Exempts de ce mimétisme qui a pu faire obstacle à la lecture des textes de Derrida lui-même, les onze textes ici rassemblés, issus du colloque qui s’est tenu à l’École normale supérieure de la rue d’Ulm un an après la disparition du philosophe, rendent à cette oeuvre un hommage exemplaire. Ils entreprennent en effet de la lire avec une rigueur et une exigence philosophiques à la mesure de l’auteur de De la grammatologie, sans s’interdire, chemin faisant, de « signaler l’écart » et de « lui donner sa propre force », comme le déclare Alain Badiou au seuil de son très bel hommage. Quelle que soit leur familiarité avec les textes de Derrida, les auteurs de ce volume ne s’en tiennent pas au registre de l’exégèse, puisqu’ils s’efforcent bien plutôt de témoigner de l’événement qu’a représenté pour eux la rencontre de tel ou tel aspect du travail de Derrida. En déclinant les multiples versions de la « déconstruction », selon les temps, les moments et les lieux où elle a pu trouver la chance d’arriver, le livre témoigne donc déjà de son impact sur la philosophie d’aujourd’hui.

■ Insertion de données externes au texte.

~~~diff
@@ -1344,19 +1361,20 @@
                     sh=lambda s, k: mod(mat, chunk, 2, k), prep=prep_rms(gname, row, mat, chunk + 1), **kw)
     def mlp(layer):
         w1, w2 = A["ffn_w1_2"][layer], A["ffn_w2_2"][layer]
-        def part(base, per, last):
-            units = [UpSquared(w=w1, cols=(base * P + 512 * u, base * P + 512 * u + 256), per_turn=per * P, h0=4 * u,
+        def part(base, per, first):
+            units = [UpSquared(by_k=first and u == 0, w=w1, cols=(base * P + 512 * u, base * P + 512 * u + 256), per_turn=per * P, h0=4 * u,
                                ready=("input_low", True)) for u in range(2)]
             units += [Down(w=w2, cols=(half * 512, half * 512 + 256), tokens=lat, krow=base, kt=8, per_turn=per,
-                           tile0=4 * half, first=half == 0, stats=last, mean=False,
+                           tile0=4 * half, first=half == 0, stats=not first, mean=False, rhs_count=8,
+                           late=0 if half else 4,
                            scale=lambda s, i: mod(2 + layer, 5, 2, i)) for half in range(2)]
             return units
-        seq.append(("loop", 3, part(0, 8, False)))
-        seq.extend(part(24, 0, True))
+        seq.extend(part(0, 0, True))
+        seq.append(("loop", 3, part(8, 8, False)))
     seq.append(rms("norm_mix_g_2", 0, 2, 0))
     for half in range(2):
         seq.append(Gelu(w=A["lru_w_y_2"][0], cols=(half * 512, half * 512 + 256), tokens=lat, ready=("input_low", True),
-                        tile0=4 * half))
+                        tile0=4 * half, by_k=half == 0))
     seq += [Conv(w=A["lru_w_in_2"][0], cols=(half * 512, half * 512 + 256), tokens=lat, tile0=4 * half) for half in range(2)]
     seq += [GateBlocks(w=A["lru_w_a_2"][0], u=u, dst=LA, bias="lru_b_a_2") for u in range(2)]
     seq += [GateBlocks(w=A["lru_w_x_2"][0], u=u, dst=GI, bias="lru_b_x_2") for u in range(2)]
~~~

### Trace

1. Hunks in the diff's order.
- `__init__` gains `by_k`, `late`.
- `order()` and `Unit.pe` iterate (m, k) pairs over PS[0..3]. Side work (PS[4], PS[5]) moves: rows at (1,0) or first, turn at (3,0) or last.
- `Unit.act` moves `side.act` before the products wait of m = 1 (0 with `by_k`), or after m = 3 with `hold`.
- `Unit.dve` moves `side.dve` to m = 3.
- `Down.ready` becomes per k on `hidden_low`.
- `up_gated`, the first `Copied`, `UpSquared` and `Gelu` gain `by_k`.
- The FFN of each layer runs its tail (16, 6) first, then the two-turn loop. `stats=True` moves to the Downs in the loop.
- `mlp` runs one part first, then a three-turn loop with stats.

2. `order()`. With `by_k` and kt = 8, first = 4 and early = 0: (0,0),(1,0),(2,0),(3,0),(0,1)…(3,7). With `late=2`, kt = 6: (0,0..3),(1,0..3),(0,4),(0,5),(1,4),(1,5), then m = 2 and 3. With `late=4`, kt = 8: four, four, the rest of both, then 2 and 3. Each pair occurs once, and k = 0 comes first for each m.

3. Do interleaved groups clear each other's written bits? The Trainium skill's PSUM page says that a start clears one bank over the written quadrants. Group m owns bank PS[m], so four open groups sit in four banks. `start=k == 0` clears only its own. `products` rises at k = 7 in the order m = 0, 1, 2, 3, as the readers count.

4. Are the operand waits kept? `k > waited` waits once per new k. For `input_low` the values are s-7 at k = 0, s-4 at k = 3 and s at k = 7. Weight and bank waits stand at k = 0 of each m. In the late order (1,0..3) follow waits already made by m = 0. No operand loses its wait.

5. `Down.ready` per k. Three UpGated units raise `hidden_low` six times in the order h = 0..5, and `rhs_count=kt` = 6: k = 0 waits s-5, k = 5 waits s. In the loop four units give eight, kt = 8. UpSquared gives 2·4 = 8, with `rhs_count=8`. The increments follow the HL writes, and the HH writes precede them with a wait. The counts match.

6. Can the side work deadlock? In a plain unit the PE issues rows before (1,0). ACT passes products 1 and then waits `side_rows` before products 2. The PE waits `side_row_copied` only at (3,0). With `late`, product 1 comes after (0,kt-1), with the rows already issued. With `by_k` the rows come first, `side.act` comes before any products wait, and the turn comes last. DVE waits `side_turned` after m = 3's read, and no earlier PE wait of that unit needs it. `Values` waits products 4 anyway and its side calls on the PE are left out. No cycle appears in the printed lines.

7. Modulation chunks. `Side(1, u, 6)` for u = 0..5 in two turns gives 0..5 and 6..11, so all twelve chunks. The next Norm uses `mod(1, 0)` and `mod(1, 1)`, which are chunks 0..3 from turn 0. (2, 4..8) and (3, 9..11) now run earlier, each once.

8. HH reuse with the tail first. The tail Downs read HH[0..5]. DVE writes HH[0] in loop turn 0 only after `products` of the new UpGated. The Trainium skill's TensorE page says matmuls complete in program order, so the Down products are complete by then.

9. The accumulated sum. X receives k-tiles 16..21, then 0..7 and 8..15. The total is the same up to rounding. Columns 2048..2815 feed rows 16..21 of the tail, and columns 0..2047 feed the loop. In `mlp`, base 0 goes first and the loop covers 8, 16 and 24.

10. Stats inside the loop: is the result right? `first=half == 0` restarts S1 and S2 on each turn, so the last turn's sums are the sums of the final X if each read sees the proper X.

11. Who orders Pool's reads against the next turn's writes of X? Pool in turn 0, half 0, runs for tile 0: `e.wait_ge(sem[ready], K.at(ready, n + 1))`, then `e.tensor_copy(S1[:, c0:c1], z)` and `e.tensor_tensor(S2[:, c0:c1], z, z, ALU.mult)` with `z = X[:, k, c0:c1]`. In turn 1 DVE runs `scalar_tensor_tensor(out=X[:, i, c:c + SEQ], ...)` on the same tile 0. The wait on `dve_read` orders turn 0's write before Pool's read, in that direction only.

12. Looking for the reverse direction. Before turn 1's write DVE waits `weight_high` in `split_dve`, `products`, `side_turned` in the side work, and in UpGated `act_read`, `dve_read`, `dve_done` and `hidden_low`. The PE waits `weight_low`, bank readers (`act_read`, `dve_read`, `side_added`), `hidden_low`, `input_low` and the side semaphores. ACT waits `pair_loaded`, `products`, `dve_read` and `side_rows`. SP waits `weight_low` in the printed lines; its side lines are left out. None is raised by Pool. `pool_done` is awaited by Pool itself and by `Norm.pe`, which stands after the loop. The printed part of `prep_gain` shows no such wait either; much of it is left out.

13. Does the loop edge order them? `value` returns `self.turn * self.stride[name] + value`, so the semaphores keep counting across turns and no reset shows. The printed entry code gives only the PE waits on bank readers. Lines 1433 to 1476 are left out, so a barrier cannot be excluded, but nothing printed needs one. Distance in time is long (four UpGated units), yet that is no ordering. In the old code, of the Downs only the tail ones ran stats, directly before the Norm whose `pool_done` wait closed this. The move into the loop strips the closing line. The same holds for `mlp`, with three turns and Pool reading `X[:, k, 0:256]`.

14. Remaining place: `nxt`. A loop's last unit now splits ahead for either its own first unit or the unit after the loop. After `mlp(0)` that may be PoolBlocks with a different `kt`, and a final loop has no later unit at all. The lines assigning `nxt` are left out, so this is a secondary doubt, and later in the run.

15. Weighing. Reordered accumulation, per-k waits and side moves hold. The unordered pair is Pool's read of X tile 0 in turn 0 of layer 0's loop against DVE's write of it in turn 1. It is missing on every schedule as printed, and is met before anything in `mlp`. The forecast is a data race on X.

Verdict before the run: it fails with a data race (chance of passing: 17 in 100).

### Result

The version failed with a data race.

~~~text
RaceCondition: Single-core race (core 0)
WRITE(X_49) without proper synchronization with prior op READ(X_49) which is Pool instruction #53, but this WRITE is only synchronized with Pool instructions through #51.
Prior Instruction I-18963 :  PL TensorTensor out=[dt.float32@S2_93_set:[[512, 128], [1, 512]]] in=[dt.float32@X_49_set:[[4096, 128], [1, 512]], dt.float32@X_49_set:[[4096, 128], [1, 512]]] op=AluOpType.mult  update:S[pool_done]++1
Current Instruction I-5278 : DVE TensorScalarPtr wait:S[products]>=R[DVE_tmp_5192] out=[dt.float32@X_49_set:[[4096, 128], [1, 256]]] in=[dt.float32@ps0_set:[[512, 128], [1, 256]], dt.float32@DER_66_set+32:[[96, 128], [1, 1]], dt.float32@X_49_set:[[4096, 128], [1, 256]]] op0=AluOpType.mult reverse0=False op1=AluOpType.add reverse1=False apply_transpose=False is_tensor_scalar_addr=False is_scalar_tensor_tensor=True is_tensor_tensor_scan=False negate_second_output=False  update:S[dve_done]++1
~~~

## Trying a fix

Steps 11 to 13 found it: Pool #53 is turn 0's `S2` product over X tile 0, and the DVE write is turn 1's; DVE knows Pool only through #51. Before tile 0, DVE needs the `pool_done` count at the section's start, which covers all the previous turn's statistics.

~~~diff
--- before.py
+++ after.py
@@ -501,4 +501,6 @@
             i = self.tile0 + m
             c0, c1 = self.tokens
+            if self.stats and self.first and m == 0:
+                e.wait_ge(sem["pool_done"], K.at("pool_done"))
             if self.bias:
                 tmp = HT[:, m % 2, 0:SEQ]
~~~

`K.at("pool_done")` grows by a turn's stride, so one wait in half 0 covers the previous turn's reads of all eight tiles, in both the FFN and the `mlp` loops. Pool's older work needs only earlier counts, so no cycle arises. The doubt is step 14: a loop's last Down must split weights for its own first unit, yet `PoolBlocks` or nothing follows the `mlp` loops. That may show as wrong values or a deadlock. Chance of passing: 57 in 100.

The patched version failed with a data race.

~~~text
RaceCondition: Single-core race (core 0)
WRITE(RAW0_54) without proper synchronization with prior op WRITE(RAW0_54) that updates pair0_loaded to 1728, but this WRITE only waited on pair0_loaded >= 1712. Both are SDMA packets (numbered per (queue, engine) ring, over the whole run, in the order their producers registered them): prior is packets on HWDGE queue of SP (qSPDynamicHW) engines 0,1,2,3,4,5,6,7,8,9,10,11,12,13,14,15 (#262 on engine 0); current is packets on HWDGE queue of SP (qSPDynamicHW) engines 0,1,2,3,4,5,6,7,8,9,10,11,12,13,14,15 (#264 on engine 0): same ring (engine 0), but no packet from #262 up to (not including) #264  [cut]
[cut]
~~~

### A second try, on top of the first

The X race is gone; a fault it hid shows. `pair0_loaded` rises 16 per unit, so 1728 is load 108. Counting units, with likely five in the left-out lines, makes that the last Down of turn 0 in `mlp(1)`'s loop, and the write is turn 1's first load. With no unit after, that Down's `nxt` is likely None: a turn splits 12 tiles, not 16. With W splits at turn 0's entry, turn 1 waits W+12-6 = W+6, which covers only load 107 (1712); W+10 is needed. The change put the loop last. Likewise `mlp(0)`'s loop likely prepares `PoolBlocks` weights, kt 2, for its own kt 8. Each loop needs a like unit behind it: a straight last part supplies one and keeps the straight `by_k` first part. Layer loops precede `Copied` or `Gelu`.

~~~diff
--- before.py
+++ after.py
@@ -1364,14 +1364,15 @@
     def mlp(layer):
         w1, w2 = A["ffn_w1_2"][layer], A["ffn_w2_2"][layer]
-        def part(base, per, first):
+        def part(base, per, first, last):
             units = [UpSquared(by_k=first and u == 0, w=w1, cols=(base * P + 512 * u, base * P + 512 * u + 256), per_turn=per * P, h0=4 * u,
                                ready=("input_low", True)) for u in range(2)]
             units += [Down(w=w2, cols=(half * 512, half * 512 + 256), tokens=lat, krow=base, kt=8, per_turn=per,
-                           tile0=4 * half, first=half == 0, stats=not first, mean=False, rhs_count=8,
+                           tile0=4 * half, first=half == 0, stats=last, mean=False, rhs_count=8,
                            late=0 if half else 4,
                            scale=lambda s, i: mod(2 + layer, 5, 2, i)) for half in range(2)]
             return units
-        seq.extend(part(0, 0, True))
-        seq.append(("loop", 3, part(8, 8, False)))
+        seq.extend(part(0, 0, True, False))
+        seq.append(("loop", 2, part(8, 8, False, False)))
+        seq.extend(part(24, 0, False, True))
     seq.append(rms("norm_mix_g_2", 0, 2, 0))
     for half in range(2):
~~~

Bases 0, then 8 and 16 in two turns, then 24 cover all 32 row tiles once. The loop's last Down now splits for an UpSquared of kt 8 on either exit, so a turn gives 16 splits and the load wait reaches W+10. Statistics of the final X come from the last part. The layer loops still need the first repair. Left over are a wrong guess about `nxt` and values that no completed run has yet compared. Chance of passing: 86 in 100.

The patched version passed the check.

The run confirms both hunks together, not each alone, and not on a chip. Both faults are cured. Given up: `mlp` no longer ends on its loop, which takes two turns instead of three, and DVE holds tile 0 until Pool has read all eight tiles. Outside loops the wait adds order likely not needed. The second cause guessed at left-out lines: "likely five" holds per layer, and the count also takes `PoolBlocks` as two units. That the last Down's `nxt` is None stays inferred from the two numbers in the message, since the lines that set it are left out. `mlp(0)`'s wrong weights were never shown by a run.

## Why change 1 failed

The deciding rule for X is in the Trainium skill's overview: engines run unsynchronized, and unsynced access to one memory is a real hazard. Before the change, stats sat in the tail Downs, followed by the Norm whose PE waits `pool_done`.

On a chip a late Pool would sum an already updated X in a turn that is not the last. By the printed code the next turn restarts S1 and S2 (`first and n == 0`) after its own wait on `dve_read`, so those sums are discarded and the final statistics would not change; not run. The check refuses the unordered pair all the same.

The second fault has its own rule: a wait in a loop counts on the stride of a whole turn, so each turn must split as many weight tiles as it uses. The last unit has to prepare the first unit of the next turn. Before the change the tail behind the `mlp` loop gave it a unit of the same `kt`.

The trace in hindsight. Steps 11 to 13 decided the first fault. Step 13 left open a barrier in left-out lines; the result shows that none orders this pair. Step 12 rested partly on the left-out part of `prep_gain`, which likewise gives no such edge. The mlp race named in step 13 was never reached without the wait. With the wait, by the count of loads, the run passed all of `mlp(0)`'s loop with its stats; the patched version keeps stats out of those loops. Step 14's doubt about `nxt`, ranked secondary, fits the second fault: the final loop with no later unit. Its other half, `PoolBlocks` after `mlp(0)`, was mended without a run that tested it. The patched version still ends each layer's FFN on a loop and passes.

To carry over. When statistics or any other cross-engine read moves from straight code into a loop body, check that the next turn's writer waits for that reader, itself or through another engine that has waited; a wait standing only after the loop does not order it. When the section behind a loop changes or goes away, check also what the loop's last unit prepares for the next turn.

Comme de juste, c’est la confrontation de Derrida avec la tradition phénoménologique qui occupe une place centrale dans ce volume, dans une série de contributions où ne manquent pas de surgir certaines réserves, notamment dans l’étude comparée de la « question de la différence » chez Heidegger et Derrida que propose Françoise Dastur ou dans le texte que Rudolf Bernet consacre au long commentaire de l’Origine de la géométrie, où il voit se poser pour la première fois chez Derrida « les mêmes questions qui ne cesseront d’inspirer son oeuvre à venir », tandis que Jean-Luc Marion, sans passer sous silence ses propres perplexités, souligne le renouvellement de la problématique du don et de la donation accompli par Derrida. S’il faut en croire le texte rétrospectif qu’étudie Jean-François Courtine, c’est même dans le débat avec la théorie husserlienne de la signification qu’il faudrait déchiffrer l’ABC de la déconstruction.

Mais d’autres pans de l’histoire de la philosophie sont loin d’être absents de ce volume, qu’il s’agisse du « problème des classiques » approfondi par Denis Kambouchner ou du « Marx intempestif » dont Pierre Macherey interroge l’irruption tardive mais décisive, « en différé », dans Spectres de Marx. L’accent mis sur la tradition n’exclut pas non plus la référence au présent, si ce n’est à l’avenir de la philosophie, comme le montrent notamment les contributions de Frédéric Worms (qui souligne l’unité profonde de la pensée de Derrida, « dès le début et au-delà de la fin ») et de Jean-Luc Nancy sur ces « différences parallèles » que furent Deleuze et Derrida, tandis que Stéphane Mosès parcourt les deux branches du « chiasme » autour duquel se croisèrent Levinas et Derrida.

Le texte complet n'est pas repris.